Before living a semi-retired lifestyle, Gregory was a full-time music teacher at a primary school. 

A fast-paced, high-pressure work environment unfortunately led Gregory to develop health challenges that left him homebound. 

“I had some health challenges that left me homebound. I wasn’t able to walk, and that caused me to not be able to go out,” said Gregory. “There were times when I would just be in bed, trying to sleep off the nausea.” 

“Having food accessible in my fridge, where I was able to pop into the oven and eat, makes it a lot easier during these times.” 

By incorporating food rescue into his lifestyle, Gregory’s fridge is now constantly full – filled with vegetables, bread, hawker food, and the occasional ice cream. 

“Every day, somebody will offer something to me. By building a community of people sharing food within Toa Payoh, everything is within a 10 to 15-minute walk away from me, making it very convenient,” said Gregory. 

On freeganism and being financially free


Now a retiree at 53, living a low-cost lifestyle allows Gregory to afford the time and energy to pursue things that are most meaningful to him. 

He now spends his time hosting lunch gatherings with friends or conducting tours for tourists at different museums in Singapore. 

“After the health scare, I thought – why work for something and feel ill all the time, when I can free myself, go relax, take things a little easier,” said Gregory. 

“How many relationships have people sacrificed for money? You want money for new experiences, but don’t you think you will be able to get enriching experiences from the people you meet?” 

“To quote Tan Kah Kee, ‘money is like fertiliser, it only works if it’s spread out evenly over a wide area,” Gregory continues. “It’s the relationships and friendships that enrich my life. Why would I exchange that for money? That’s crass.” 

Growing a community, and living off other people’s waste


Living off other people’s waste might sound unappealing at first, but for Gregory and many in the Freegan community, it’s a practical solution intertwined with a deeper philosophy. 

Singapore is a nation that imports more than 90% of its food, and throws away a staggering 755,000 tonnes of food waste a year. We waste too much, but it is this very surplus that creates the possibility of food rescue. 

Source: Unsplash

“I don’t know how we can waste so much, and be so comfortable,” said Gregory. “Yet, without this waste, I don’t know how my lifestyle would be possible.”
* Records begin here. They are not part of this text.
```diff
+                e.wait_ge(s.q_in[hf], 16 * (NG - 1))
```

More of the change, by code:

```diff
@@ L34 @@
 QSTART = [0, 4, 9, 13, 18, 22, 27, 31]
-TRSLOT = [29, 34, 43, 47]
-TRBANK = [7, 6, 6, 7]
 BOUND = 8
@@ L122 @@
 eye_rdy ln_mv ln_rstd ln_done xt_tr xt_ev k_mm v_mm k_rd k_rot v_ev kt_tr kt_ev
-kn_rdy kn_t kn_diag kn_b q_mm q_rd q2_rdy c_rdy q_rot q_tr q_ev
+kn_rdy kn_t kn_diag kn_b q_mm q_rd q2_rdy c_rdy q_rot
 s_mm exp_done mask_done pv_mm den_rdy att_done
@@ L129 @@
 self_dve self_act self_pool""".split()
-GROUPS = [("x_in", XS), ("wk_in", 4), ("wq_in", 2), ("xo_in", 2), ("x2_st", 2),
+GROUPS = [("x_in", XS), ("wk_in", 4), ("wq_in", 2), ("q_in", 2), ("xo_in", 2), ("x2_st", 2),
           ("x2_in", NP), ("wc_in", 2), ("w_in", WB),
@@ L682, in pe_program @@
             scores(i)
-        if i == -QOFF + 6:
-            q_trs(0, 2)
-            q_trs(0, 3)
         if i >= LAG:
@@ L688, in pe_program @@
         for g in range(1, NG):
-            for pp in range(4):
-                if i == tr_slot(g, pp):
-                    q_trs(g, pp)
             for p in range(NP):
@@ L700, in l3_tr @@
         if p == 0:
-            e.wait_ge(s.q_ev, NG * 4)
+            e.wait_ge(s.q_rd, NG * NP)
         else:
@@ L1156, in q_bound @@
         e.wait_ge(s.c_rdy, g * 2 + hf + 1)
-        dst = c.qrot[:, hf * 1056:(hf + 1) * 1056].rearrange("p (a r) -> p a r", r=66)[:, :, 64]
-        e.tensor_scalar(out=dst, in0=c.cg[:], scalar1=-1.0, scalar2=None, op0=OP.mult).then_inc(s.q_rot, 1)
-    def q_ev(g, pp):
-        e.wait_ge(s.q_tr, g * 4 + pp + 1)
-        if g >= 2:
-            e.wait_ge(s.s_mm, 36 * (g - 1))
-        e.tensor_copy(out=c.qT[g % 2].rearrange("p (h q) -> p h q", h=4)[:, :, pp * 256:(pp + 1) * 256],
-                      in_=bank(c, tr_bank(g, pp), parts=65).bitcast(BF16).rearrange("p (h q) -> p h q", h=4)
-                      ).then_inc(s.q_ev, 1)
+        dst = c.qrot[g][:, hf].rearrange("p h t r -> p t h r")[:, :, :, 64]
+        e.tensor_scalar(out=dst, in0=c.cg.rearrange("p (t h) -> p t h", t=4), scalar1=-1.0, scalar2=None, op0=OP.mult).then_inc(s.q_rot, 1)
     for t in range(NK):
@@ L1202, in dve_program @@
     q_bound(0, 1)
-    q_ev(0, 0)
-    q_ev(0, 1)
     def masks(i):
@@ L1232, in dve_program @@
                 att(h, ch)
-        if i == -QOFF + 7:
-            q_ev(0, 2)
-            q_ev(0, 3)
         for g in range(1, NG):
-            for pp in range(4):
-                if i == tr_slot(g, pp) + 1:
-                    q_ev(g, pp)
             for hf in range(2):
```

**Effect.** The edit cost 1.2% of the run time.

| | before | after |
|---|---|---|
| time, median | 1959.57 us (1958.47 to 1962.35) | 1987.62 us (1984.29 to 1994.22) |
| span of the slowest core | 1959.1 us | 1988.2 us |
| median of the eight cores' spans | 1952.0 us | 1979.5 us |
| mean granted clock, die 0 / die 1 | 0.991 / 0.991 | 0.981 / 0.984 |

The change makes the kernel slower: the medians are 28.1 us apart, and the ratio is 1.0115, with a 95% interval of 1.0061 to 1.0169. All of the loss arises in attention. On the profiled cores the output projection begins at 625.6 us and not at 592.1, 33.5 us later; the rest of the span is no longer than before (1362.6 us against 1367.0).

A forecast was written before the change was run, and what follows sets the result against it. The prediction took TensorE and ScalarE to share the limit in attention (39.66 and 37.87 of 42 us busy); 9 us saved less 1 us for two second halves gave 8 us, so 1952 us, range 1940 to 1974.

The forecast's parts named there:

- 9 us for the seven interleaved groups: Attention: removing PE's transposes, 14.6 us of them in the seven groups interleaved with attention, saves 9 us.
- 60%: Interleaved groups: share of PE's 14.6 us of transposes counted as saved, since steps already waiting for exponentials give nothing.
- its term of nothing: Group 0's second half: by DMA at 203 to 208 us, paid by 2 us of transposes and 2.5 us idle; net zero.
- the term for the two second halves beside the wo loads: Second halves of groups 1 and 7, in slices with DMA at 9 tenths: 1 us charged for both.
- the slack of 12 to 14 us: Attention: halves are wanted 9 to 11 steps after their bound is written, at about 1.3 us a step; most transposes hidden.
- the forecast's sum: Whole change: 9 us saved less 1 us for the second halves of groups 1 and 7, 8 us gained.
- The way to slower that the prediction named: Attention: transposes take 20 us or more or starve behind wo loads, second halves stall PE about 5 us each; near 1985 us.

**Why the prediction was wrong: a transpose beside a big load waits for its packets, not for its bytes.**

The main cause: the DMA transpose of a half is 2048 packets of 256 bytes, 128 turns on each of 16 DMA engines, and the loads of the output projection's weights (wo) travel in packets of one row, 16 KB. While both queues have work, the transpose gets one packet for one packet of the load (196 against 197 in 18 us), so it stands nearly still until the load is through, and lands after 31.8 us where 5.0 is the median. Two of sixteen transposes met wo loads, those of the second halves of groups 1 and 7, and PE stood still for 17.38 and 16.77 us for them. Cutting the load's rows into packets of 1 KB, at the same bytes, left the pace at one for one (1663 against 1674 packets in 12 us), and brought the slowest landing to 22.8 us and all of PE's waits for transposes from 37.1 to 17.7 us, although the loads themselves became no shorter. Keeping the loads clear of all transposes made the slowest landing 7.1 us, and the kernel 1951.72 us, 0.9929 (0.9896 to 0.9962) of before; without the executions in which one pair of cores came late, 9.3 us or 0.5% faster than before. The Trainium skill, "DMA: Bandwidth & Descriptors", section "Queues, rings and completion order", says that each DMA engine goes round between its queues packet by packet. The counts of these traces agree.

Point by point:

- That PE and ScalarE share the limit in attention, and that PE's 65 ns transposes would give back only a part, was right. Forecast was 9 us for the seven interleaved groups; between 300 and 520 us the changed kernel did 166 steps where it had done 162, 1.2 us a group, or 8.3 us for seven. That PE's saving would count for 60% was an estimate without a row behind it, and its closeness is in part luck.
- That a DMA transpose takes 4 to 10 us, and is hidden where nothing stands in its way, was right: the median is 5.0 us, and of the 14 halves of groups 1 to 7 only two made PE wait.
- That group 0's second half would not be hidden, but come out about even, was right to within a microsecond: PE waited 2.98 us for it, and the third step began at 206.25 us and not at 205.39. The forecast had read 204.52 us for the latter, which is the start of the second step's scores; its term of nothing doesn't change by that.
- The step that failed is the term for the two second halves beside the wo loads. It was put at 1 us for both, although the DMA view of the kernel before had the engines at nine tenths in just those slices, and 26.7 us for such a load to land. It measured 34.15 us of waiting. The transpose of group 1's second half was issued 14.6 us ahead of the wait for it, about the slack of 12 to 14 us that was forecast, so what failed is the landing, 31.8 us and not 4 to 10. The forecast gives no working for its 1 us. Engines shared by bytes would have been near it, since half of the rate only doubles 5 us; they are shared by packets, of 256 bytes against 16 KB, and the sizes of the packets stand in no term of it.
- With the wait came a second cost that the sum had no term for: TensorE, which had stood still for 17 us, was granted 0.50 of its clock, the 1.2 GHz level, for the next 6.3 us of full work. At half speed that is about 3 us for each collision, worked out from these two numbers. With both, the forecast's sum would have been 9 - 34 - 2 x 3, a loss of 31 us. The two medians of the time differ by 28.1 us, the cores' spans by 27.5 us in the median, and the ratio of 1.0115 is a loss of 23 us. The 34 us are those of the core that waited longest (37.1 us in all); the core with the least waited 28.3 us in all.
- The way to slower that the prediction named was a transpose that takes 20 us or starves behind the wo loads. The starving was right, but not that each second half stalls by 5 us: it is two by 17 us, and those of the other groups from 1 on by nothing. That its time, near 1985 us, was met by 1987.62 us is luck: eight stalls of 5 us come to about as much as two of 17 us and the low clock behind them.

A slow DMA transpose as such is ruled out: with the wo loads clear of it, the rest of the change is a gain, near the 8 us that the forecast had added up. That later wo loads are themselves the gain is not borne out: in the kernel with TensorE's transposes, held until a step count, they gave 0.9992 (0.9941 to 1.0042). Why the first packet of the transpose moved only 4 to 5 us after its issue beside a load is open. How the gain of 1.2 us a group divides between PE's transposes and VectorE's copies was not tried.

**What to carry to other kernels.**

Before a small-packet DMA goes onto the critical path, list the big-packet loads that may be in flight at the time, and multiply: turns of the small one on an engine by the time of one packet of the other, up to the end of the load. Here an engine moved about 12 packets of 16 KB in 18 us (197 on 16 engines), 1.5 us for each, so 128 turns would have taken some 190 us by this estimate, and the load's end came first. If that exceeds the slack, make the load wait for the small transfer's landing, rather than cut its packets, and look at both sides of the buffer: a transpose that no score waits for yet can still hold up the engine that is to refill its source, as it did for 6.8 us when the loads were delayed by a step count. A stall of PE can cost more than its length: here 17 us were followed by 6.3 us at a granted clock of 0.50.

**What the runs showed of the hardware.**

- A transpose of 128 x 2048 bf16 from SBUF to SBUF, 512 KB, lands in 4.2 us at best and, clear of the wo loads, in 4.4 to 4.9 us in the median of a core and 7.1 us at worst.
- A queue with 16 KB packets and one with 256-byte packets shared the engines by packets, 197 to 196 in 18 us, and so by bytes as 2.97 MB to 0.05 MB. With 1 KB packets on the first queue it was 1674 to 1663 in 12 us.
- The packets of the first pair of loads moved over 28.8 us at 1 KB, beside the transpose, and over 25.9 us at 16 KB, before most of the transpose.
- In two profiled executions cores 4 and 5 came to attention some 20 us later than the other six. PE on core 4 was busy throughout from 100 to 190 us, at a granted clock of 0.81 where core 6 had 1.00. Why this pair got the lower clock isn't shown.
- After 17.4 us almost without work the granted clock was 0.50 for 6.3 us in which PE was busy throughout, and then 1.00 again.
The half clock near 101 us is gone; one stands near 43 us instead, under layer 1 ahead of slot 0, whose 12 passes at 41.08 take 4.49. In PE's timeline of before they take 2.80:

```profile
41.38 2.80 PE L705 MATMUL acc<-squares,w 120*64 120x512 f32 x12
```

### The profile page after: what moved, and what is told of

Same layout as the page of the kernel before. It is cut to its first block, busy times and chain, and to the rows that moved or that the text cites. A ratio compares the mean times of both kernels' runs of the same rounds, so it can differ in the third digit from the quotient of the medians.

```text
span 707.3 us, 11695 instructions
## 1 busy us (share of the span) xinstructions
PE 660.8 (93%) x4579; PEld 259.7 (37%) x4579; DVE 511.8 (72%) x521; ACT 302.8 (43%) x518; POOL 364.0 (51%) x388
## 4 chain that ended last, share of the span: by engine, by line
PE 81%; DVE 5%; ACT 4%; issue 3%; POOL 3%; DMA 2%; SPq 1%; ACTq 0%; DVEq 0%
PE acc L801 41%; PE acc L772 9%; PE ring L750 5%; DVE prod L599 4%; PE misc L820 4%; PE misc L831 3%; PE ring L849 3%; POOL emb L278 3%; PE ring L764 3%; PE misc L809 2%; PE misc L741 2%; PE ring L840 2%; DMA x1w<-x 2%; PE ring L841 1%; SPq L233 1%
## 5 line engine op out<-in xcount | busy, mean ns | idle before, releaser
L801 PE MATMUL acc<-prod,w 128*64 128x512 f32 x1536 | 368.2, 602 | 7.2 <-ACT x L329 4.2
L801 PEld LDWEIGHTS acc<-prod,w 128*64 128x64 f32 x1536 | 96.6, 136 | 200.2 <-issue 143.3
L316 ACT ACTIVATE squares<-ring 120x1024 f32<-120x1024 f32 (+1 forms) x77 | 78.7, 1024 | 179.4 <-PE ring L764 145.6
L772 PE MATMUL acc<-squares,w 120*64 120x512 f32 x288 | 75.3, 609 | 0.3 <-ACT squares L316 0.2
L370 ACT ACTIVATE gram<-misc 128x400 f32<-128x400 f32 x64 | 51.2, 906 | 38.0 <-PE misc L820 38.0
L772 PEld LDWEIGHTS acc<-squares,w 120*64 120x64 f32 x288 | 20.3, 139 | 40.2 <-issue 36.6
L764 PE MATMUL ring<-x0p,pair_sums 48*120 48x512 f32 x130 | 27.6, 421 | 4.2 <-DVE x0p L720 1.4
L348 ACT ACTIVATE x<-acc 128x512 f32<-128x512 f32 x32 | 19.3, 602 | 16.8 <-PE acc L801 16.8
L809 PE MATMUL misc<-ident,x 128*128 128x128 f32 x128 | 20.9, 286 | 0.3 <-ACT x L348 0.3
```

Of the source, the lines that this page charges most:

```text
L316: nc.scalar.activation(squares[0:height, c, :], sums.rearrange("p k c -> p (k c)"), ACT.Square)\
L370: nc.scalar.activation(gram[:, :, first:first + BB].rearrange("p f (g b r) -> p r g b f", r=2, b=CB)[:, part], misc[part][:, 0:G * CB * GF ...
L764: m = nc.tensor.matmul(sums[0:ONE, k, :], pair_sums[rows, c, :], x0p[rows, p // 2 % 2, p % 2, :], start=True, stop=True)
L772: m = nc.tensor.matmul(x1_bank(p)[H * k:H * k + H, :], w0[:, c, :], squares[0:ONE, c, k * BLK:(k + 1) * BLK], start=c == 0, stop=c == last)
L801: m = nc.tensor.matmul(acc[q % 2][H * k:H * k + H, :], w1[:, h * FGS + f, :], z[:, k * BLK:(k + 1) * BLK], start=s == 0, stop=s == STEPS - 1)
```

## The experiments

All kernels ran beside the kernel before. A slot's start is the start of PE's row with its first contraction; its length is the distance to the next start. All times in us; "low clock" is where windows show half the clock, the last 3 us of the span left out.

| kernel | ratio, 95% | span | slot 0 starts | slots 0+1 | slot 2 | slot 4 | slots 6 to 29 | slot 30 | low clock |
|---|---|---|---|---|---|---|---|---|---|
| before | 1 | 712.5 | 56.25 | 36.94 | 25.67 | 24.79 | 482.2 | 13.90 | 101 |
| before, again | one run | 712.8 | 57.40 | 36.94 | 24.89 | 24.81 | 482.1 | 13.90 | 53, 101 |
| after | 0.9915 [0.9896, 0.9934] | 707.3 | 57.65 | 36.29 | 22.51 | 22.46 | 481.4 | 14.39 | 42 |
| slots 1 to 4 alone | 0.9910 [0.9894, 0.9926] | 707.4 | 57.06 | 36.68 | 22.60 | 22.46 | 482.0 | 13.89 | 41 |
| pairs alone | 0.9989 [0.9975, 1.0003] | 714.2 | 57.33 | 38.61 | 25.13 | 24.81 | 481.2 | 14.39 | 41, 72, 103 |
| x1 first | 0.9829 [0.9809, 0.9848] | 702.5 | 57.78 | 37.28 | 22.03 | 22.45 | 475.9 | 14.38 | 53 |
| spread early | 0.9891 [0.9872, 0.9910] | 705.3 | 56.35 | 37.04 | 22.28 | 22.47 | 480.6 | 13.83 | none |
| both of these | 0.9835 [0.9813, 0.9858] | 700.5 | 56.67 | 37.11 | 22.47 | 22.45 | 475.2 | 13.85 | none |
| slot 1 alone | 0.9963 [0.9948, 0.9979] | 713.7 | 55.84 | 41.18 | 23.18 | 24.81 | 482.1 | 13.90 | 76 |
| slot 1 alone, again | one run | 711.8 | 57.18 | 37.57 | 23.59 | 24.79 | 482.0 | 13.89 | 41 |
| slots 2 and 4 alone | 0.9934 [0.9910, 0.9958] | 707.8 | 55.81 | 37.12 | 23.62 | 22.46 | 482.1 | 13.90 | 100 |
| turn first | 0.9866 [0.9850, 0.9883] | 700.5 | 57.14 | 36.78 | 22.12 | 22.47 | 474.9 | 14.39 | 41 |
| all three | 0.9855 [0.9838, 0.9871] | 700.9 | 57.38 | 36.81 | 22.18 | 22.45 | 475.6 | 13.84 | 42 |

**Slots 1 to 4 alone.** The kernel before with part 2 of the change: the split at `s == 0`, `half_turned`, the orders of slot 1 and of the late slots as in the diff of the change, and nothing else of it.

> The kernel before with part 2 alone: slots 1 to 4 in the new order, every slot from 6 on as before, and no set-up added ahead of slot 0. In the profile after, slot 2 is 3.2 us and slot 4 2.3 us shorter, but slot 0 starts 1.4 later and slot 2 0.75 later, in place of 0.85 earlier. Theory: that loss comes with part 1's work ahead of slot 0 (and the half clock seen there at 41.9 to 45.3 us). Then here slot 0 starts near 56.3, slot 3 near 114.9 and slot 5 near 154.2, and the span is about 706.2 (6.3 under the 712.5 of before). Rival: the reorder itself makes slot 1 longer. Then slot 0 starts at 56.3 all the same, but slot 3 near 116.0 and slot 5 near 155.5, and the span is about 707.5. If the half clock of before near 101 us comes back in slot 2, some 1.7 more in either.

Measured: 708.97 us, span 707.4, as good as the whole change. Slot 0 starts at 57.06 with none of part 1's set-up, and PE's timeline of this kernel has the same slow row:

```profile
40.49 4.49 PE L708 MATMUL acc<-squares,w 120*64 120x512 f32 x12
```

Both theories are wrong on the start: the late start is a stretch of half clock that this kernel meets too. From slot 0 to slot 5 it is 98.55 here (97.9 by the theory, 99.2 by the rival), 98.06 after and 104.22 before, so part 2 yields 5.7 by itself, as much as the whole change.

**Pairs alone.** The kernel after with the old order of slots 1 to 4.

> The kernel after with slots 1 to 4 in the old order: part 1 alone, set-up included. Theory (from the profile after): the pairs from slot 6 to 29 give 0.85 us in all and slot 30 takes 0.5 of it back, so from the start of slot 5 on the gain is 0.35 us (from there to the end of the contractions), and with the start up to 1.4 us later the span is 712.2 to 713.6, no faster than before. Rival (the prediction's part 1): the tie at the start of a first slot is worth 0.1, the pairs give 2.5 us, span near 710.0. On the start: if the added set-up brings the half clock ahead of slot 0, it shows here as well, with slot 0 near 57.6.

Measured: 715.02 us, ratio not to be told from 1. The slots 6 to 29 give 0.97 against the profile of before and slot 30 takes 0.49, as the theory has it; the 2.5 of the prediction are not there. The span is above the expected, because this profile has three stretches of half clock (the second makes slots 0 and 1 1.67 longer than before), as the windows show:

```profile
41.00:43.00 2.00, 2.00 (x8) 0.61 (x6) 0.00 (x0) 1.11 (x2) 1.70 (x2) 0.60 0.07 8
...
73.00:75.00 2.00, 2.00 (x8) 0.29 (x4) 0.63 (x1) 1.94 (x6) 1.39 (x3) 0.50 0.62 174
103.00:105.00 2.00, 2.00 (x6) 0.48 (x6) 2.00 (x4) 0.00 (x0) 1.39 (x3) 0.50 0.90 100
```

Freeganism is about more than just fulfilling basic needs. It’s a conscious rejection of consumerism and a focus on building genuine connections.  

As an integral member of the freegan community, I asked Gregory if he had any aspirations to grow the community into something bigger. 

Instead of lofty aspirations, Gregory’s vision is ‘very small’. He hopes to simply change one person’s perspective at a time. He finds fulfillment not in material possessions, but in the company of those who share his values. 

“My life is full. It was so much more full than when I was working because the people I am meeting are people that I don’t have to make happy, but people whose company I genuinely enjoy,” said Gregory.

What it means to be a freegan 


Source: Unsplash 

People are often quick to judge: some may deem freegans as stingy and cheapskate, while others may wonder if their quality of life might be worse off, due to their practices.

It is interesting then, to see how people in the community view freeganism as quite the opposite.

After having friends such as Daniel and Gregory in my circle, I started to realise that practising freeganism gave them a mindset of abundance. They are some of the most generous people I know, and I see them give food, time, and effort back to the community and the people they care for. 

“With my current lifestyle, I am more concerned about who can I give more to, instead of who can I take more from,” said Gregory.

A growing movement in Singapore, Freeganism goes beyond just saving money. It’s about building a network of support, reducing food waste, and fostering a more sustainable lifestyle.